- **YOUR INSTRUCTIONS**
From the line with "L1_ffn_gate: float32 []" through the final line of the entries below, write out each line exactly and nothing else.
*** DATA SHOWN Section Begins ***
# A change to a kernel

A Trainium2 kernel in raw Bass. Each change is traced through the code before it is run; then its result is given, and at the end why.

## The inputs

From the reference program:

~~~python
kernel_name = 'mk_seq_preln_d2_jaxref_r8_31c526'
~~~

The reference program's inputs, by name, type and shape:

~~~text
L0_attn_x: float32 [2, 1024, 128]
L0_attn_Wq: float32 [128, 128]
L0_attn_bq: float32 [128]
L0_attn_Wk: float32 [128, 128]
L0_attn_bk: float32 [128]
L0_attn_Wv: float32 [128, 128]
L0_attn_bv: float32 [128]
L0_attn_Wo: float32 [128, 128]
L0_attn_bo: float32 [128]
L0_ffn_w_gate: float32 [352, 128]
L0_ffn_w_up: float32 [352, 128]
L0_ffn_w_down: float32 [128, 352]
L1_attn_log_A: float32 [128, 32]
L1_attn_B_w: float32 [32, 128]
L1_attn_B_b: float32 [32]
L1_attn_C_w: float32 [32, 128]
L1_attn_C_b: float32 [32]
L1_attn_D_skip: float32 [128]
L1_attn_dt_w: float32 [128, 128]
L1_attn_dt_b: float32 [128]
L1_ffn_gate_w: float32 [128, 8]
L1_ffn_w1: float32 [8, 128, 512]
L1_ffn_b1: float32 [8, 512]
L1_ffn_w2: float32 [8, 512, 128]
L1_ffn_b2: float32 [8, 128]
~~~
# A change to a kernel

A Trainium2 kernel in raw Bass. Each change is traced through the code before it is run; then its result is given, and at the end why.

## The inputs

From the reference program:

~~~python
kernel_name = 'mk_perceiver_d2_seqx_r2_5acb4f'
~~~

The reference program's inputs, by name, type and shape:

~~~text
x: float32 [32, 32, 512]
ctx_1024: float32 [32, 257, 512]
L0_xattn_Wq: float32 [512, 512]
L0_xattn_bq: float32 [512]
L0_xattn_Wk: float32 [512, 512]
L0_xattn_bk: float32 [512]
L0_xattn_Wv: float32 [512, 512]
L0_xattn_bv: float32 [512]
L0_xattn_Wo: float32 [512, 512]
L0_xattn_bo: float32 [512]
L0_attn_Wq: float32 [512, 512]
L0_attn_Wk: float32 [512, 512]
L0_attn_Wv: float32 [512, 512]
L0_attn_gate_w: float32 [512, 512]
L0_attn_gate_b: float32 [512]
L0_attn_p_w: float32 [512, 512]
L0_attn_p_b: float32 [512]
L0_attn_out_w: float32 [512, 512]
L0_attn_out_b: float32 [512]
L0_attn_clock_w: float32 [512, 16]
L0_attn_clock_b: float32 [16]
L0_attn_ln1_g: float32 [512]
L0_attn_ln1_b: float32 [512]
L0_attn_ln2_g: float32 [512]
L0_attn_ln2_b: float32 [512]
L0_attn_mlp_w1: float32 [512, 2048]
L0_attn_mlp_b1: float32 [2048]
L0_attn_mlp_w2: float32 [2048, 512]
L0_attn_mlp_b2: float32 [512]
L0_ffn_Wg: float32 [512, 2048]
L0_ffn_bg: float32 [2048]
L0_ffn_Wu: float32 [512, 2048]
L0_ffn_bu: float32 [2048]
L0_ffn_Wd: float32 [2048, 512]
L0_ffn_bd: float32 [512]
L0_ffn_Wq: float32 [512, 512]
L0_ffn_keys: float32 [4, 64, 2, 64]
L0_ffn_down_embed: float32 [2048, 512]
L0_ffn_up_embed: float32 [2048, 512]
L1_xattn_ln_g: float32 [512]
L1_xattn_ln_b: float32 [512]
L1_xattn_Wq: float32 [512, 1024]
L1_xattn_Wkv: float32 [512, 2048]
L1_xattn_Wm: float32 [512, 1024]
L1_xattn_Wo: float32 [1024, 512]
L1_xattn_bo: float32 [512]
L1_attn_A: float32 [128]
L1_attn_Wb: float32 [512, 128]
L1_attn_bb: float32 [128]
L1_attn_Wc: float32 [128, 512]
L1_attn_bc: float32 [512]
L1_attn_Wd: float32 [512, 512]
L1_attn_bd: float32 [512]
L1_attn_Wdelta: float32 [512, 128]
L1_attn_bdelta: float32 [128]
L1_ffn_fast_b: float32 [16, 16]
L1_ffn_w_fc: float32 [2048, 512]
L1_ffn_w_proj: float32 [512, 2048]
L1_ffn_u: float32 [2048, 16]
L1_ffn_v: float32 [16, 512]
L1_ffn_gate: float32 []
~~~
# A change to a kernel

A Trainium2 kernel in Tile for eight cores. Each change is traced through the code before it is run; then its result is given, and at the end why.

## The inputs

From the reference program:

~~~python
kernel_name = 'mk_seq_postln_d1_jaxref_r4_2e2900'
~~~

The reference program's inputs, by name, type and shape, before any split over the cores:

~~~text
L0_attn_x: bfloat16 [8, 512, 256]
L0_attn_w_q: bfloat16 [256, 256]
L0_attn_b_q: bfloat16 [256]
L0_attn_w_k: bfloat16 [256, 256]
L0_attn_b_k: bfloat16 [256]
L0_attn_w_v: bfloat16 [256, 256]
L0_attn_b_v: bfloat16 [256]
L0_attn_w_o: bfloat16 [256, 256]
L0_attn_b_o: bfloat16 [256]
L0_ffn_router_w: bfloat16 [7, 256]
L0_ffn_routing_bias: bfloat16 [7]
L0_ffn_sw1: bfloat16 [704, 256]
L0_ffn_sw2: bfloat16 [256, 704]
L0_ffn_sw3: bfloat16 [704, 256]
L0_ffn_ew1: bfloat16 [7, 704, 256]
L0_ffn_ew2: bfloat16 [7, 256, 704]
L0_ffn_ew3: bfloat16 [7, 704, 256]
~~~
*** DATA SHOWN Section Ends ***
- **TASK ANSWER**
L1_ffn_gate: float32 []
~~~
# A change to a kernel

A Trainium2 kernel in Tile for eight cores. Each change is traced through the code before it is run; then its result is given, and at the end why.

## The inputs

From the reference program:

~~~python
kernel_name = 'mk_seq_postln_d1_jaxref_r4_2e2900'
~~~

The reference program's inputs, by name, type and shape, before any split over the cores:

~~~text
L0_attn_x: bfloat16 [8, 512, 256]
L0_attn_w_q: bfloat16 [256, 256]
L0_attn_b_q: bfloat16 [256]
L0_attn_w_k: bfloat16 [256, 256]
L0_attn_b_k: bfloat16 [256]
L0_attn_w_v: bfloat16 [256, 256]
L0_attn_b_v: bfloat16 [256]
L0_attn_w_o: bfloat16 [256, 256]
L0_attn_b_o: bfloat16 [256]
L0_ffn_router_w: bfloat16 [7, 256]
L0_ffn_routing_bias: bfloat16 [7]
L0_ffn_sw1: bfloat16 [704, 256]
L0_ffn_sw2: bfloat16 [256, 704]
L0_ffn_sw3: bfloat16 [704, 256]
L0_ffn_ew1: bfloat16 [7, 704, 256]
L0_ffn_ew2: bfloat16 [7, 256, 704]
L0_ffn_ew3: bfloat16 [7, 704, 256]
~~~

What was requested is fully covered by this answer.